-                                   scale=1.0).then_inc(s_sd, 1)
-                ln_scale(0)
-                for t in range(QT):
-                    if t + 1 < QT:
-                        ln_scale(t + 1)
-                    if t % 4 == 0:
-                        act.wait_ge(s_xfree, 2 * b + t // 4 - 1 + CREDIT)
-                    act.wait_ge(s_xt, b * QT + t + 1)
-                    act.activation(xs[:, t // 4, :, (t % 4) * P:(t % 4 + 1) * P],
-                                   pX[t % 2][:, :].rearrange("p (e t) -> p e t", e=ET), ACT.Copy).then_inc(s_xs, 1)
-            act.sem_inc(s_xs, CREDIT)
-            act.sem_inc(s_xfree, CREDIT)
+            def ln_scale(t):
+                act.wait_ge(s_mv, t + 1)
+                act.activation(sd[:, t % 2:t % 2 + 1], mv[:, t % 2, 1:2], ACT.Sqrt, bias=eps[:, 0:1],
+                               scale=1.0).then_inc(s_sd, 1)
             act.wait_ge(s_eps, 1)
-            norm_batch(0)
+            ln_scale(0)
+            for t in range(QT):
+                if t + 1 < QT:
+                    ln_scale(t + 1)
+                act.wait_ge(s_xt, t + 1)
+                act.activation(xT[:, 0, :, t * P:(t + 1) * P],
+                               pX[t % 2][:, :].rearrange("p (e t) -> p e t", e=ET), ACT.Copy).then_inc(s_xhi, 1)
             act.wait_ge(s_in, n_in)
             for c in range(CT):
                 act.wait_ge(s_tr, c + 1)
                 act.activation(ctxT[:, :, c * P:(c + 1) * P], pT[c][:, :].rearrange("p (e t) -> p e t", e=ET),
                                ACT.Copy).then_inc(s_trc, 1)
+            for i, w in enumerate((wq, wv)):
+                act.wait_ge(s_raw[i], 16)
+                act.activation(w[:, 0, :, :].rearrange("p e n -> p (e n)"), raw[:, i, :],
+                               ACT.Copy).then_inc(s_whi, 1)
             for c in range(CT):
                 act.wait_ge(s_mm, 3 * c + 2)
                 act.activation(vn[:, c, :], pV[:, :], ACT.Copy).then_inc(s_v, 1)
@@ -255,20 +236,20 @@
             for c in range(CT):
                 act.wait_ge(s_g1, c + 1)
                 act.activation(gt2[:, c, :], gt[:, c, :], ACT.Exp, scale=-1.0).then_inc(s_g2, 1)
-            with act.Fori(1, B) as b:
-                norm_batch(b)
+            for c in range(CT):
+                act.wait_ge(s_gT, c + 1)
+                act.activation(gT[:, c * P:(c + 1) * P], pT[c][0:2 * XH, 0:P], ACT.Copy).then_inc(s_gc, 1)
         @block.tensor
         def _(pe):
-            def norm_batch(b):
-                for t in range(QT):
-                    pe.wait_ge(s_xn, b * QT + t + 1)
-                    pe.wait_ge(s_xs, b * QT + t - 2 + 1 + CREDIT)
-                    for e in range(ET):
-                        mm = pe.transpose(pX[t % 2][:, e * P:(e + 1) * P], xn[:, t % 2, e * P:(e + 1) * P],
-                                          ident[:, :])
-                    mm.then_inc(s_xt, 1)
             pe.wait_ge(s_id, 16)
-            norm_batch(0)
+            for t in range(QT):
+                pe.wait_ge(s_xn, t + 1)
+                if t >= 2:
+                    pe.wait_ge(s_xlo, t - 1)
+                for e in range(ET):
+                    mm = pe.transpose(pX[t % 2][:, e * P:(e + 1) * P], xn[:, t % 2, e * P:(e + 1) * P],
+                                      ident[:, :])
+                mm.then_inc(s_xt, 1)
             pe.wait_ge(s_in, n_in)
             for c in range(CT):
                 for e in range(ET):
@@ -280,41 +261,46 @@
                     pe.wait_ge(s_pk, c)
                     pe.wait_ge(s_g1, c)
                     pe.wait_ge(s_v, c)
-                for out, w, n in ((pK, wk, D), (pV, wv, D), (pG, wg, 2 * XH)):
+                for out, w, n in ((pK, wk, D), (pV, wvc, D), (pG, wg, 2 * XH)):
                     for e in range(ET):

-*-

◆ EXERCISE GOAL ◆
This exercise requires the lines of the entries containing the string "transpose".

◆ WRITTEN REPLY ◆
-                        mm = pe.transpose(pX[t % 2][:, e * P:(e + 1) * P], xn[:, t % 2, e * P:(e + 1) * P],
+                    mm = pe.transpose(pX[t % 2][:, e * P:(e + 1) * P], xn[:, t % 2, e * P:(e + 1) * P],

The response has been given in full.